Тут соседи и водитель, точно вмиг расколдованные, все столпились вокруг нее, расспрашивая:
– Откуда младенчик?
– Так откуда и весь народ! – рассмеялась в ответ Тина, и ряд блестящих золотых зубов блеснул в ее улыбке.
Увидев эту златозубую улыбку, народ с коротким «ох!» сначала отпрянул. А потом опять наперебой стал засыпать ее вопросами и, конечно, шутками-прибаутками про то, что, видно, раз она в свои сто лет родила без запиночки, так, поди, и зубы уж такие золотые выросли без помех.
– Что за кавалер такой тайный по снегам-сугробам к ней добрался, следов не оставив? Да еще не только дитем одарил, а и на зубы оставил? – засыпали ее вопросами.
– Да не… кавалерами не разжилась! – в ответ смеялась Тина. – Мой Иванушка сам получился. И зубы сами выросли, вот такая мне милость выпала. Вот хочу проверить, узнать: а правда ли золотые или из желтого какого-то металла мои зубы выросли? Не знаю, к кому идти – к зубному или к тому, который кольца-серьги чинит? Под Рождество так ныть десны стали. Ну точно зубы-то и резались! У меня зеркальце-то есть. Глянула! И вижу, что и вправду режутся, точно у младенчика! Чудо! Просто чудо! Бывает, люди добрые! – смущалась не привыкшая к людскому вниманию Тина.

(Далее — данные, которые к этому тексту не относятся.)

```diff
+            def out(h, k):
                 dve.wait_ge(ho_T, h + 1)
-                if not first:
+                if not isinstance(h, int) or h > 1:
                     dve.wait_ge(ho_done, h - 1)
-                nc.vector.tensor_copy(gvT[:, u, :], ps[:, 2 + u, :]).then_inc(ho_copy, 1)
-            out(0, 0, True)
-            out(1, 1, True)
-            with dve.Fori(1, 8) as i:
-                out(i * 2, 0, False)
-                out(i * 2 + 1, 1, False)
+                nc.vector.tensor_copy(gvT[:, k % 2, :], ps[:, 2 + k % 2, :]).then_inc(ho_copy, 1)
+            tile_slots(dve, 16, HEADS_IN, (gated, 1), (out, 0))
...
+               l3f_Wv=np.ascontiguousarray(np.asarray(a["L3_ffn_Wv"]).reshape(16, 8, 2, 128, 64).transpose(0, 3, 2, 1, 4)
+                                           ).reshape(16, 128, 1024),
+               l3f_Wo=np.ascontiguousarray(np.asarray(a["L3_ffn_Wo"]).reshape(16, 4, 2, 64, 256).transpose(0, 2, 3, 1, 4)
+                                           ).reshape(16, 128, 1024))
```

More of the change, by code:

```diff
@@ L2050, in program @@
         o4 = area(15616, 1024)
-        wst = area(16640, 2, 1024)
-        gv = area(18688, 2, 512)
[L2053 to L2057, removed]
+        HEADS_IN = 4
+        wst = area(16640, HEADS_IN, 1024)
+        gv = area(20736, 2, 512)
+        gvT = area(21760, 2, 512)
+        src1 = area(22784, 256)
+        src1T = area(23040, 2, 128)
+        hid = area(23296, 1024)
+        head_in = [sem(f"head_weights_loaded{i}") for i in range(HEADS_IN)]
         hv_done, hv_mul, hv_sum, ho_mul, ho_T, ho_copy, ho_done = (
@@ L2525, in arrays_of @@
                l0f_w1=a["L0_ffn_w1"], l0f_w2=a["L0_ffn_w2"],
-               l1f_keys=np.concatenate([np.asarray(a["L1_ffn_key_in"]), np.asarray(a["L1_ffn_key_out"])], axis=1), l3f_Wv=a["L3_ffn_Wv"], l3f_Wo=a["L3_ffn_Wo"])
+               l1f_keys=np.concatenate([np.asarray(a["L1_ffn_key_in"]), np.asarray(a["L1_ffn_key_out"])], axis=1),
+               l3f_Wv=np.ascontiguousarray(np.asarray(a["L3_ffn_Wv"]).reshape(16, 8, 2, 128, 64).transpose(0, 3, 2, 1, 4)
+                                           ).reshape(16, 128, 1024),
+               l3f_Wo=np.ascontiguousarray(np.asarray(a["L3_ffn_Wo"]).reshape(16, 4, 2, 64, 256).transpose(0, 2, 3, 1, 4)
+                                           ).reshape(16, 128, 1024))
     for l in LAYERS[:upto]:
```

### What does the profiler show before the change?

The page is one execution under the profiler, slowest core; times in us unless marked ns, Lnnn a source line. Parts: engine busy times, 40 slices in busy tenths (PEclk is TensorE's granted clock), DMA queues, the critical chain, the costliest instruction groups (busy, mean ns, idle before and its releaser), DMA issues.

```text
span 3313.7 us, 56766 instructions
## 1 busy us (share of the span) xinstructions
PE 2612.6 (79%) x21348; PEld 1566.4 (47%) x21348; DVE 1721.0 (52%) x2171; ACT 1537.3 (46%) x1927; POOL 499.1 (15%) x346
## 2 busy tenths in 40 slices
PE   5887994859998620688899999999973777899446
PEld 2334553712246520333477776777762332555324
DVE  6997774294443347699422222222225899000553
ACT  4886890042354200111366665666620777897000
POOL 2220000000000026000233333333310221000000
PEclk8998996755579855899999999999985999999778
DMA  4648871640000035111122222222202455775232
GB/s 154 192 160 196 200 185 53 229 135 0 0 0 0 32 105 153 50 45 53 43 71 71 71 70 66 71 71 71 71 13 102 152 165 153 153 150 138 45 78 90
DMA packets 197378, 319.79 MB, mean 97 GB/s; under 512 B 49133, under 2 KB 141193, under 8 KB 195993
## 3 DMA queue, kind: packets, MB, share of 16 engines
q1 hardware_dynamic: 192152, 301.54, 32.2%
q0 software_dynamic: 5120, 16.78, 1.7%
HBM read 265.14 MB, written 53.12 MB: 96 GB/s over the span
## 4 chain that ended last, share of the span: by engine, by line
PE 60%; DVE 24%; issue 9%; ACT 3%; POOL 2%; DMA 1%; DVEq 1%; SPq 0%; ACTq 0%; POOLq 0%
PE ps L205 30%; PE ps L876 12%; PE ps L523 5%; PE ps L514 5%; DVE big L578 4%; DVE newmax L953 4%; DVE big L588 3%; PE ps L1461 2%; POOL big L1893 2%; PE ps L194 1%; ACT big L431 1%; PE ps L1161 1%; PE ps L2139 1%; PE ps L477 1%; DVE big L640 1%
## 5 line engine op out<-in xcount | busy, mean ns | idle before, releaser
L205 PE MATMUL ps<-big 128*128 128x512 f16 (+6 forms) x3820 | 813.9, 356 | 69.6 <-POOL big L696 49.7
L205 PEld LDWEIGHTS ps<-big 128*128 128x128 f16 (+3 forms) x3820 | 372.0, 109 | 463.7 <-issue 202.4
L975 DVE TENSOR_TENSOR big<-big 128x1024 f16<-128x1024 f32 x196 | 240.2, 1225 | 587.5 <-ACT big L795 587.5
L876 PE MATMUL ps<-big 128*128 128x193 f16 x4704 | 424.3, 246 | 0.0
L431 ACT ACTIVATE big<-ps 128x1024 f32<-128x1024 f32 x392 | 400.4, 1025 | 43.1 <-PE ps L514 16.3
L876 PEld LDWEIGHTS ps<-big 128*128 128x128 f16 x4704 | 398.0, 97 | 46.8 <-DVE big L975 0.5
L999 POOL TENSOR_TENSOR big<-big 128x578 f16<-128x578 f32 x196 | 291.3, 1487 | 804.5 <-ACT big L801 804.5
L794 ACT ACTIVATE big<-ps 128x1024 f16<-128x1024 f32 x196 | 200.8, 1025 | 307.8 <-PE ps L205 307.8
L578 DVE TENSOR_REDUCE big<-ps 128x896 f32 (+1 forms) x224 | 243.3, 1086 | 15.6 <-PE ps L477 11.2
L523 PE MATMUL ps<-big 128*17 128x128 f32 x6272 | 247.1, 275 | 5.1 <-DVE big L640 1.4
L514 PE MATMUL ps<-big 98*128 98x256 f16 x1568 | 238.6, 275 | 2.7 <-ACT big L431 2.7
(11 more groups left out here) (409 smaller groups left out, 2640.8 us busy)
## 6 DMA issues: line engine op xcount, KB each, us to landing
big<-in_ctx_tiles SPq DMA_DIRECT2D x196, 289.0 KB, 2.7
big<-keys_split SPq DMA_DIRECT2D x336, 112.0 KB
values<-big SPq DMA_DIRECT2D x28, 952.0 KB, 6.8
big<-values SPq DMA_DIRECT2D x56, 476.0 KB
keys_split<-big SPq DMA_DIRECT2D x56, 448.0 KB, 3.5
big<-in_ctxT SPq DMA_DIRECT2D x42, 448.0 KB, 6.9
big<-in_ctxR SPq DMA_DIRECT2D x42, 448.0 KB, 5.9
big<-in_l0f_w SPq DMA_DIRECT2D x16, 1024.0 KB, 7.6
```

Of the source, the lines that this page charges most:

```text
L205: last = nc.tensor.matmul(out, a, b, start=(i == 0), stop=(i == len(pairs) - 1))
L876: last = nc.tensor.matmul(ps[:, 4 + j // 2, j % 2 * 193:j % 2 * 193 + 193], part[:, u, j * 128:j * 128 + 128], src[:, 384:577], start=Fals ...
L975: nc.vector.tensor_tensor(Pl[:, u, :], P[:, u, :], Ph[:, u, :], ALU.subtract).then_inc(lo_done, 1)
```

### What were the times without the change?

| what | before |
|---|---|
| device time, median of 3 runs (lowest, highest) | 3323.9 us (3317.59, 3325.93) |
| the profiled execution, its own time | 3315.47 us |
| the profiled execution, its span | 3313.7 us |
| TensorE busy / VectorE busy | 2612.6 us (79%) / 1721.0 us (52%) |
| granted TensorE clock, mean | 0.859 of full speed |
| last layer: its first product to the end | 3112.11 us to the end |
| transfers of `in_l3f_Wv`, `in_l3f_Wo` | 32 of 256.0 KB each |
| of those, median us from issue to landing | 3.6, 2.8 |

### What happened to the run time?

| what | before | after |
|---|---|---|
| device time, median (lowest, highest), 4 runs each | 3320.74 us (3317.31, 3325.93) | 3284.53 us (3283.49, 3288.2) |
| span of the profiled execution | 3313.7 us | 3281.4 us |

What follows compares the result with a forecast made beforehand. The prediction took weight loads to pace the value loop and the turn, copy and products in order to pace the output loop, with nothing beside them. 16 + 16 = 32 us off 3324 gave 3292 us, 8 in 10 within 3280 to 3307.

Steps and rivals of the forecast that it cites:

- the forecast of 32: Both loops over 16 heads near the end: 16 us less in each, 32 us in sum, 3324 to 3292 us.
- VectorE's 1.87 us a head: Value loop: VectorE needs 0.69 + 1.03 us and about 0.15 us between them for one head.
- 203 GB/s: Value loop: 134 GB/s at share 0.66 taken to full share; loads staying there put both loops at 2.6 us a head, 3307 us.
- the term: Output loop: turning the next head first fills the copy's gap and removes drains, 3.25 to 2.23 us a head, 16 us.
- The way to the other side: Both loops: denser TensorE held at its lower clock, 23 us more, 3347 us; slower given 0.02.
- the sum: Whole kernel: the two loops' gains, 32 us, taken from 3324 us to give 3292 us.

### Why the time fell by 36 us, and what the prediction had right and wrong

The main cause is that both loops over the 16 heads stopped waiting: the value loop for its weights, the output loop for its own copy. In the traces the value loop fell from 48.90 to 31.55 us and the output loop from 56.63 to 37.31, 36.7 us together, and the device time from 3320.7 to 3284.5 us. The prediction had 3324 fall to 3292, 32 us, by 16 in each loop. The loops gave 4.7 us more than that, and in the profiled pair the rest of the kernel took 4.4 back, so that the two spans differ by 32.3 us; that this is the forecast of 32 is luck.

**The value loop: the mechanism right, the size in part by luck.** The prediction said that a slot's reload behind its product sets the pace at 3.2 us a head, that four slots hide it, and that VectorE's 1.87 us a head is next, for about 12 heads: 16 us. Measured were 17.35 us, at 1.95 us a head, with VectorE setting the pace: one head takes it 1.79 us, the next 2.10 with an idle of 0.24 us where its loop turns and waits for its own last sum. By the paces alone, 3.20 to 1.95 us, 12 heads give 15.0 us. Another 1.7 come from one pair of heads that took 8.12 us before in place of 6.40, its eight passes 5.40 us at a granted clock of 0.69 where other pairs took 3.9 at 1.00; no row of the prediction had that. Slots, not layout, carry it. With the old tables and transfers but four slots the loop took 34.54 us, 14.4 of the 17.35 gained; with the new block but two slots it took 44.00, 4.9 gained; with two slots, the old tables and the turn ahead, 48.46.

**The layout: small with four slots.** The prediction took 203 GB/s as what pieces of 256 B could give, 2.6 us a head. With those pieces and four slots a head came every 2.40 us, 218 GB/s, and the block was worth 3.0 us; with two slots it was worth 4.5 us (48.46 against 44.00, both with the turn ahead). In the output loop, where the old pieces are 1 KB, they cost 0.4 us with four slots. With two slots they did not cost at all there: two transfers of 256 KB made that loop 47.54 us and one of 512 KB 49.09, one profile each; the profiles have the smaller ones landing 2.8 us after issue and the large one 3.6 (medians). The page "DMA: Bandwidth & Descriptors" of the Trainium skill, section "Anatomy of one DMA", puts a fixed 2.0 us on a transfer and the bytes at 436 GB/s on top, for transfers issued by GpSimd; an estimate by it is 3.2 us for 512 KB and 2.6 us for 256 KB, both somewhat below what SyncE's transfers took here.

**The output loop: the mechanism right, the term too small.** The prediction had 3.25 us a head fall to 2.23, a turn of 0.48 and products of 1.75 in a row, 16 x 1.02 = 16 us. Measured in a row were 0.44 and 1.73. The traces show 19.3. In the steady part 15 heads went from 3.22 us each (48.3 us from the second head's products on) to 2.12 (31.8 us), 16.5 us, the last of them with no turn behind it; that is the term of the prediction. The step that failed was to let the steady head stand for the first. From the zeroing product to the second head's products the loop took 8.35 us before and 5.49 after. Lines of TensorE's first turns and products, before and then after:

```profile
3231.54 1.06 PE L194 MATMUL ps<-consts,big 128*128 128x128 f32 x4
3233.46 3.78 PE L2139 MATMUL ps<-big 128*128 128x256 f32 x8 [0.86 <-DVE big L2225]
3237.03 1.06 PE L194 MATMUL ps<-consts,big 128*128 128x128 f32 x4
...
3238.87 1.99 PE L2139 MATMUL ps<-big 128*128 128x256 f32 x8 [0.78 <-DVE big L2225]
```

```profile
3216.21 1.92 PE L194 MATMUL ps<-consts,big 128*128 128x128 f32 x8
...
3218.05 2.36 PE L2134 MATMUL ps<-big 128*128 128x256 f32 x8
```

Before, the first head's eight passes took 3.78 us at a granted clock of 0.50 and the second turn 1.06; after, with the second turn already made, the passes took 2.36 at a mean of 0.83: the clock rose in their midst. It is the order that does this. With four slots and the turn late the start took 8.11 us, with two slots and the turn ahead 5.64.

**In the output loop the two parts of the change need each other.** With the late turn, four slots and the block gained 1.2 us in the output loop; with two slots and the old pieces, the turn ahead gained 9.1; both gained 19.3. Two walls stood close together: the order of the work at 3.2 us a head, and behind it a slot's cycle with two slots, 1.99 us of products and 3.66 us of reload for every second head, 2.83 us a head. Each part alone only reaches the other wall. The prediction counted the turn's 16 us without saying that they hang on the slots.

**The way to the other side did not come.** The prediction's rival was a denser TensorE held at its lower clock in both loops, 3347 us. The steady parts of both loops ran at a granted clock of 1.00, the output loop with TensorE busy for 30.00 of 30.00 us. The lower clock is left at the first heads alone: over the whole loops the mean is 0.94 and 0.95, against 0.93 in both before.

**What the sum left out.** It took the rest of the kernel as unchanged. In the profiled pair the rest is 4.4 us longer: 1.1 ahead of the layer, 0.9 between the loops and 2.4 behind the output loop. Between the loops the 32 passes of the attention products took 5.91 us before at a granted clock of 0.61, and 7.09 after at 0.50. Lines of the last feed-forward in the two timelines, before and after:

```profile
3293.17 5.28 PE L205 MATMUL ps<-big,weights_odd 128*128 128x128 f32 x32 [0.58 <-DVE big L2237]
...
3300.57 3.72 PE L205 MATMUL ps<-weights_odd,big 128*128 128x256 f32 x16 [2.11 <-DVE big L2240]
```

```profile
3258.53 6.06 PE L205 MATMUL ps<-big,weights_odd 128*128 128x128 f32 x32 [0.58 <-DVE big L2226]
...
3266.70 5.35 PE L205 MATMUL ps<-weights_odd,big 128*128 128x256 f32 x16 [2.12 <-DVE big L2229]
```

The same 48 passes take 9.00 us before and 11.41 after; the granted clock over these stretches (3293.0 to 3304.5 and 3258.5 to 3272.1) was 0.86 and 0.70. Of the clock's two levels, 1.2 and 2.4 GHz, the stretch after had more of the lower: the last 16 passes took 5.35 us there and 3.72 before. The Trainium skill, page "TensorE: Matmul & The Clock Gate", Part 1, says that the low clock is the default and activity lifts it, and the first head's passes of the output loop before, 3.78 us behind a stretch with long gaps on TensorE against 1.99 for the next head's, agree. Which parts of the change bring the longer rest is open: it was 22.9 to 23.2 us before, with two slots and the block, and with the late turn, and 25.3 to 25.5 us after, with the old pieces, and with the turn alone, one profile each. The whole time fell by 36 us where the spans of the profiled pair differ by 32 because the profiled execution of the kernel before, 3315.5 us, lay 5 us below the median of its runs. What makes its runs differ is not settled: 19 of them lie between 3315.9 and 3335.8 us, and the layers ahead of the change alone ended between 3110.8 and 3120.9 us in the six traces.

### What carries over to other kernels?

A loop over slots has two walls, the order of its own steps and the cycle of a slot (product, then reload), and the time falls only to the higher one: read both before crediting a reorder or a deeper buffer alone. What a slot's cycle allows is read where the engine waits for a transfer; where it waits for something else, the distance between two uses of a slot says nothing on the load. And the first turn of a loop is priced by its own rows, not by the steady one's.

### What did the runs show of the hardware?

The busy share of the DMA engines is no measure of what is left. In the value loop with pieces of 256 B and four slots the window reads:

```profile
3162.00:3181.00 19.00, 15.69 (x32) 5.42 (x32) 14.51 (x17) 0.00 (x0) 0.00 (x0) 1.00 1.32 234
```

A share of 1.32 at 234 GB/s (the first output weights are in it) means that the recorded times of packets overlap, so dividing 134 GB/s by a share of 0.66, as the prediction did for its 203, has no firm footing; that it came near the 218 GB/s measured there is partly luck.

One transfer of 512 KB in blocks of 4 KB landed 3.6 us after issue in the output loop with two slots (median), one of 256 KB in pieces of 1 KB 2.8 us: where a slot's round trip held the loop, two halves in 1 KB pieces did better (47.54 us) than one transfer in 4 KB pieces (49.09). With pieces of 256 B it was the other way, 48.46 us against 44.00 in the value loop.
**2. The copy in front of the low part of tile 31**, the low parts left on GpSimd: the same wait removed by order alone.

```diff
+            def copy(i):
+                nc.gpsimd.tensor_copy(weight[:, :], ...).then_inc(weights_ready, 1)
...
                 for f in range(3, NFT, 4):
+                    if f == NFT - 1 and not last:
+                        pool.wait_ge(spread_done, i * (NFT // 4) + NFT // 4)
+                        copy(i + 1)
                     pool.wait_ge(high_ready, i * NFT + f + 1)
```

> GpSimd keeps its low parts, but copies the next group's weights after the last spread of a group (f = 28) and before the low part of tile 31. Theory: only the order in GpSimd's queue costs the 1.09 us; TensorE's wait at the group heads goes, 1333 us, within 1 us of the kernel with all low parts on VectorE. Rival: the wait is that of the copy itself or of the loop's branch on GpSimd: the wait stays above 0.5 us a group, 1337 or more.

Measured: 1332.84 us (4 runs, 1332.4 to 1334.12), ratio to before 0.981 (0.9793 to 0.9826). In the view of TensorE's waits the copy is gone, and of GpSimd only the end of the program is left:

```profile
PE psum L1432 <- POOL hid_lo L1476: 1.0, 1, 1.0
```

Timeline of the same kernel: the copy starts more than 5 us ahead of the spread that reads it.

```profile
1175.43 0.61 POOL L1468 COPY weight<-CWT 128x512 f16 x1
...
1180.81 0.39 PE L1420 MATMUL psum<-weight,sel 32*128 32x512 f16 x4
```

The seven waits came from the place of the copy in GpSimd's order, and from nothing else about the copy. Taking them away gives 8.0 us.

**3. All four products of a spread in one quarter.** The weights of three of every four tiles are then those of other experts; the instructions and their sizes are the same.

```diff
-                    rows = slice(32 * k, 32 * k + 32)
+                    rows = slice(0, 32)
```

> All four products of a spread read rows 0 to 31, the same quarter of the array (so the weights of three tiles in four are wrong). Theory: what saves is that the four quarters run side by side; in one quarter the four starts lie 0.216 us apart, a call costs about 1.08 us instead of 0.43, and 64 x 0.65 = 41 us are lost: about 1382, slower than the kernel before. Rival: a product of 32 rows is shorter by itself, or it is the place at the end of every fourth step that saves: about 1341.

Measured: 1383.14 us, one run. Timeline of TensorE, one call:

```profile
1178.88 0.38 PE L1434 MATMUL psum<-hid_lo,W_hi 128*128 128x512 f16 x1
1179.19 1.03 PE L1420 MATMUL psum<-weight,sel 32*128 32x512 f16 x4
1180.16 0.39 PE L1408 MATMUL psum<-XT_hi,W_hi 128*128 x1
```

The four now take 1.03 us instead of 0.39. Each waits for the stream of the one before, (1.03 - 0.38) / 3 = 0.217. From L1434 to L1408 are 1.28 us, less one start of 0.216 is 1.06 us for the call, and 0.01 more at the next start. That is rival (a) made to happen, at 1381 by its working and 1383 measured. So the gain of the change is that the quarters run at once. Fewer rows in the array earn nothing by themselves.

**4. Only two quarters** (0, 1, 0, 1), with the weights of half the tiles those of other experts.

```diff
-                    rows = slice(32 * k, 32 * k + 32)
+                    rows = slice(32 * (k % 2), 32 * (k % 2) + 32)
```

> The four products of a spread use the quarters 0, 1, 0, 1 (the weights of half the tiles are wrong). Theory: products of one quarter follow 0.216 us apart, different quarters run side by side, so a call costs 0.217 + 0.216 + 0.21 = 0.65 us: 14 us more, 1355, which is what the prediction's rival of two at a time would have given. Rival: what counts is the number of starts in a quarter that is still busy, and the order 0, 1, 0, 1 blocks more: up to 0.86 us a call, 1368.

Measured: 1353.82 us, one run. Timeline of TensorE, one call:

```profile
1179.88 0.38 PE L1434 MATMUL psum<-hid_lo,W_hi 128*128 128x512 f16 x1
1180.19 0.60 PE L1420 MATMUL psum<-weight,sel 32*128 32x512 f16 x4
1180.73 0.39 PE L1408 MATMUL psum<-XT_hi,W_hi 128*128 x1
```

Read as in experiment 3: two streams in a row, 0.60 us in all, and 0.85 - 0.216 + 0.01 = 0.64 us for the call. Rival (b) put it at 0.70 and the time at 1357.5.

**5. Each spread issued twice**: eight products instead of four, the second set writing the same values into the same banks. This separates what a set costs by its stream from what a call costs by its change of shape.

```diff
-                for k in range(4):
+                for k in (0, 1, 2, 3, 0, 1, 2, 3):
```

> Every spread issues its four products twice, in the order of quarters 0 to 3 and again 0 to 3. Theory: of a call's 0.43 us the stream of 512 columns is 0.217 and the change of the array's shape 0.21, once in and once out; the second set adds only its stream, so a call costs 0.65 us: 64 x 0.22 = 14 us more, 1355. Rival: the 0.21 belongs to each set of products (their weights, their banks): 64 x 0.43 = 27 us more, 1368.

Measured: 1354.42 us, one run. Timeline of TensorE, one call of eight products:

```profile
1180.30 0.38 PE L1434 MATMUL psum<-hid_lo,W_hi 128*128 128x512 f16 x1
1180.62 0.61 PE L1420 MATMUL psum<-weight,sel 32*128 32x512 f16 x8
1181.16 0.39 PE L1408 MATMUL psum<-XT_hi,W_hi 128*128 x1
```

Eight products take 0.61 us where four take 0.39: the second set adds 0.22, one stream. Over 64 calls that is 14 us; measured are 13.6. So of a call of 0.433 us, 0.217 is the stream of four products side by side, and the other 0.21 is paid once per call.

Продавщица Лариска одна первой озадачилась:
– Алевтина, а как же ты его носить-то будешь на руках? Тебя ж соплей перешибешь! Вся насквозь светишься! Сама едва ходишь!!!
Тут с заднего сиденья встал Рашид, давно подженившийся на местной русской, продававший на рынке мандарины со своей исторической родины. Он степенно подошел к «молодой» матери. И засунул ворох купюр между ее тщедушным тельцем и запеленутым младенцем.
– На! Вот! На коляску! Поздравляю! Молодец, бабка! Русские бабы все и всегда могут! Здорово!
Это широкий жест разогрел всех в автобусе, скидывались на подарок новорожденному кто сколько мог, на радость не избалованной вниманием дряхлой Тине.
Когда они доехали до Ругачева, все вышли из автобуса, словно сплоченные общей тайной дивного чуда, прикоснувшиеся к невероятному, забросив все дела, толпой повалили в ремонт ювелирных изделий, но там оказалось закрыто. Поэтому все повалили к зубному – проверять, из чего ее чудо-зубы, из какого металла сотворены неземной силой.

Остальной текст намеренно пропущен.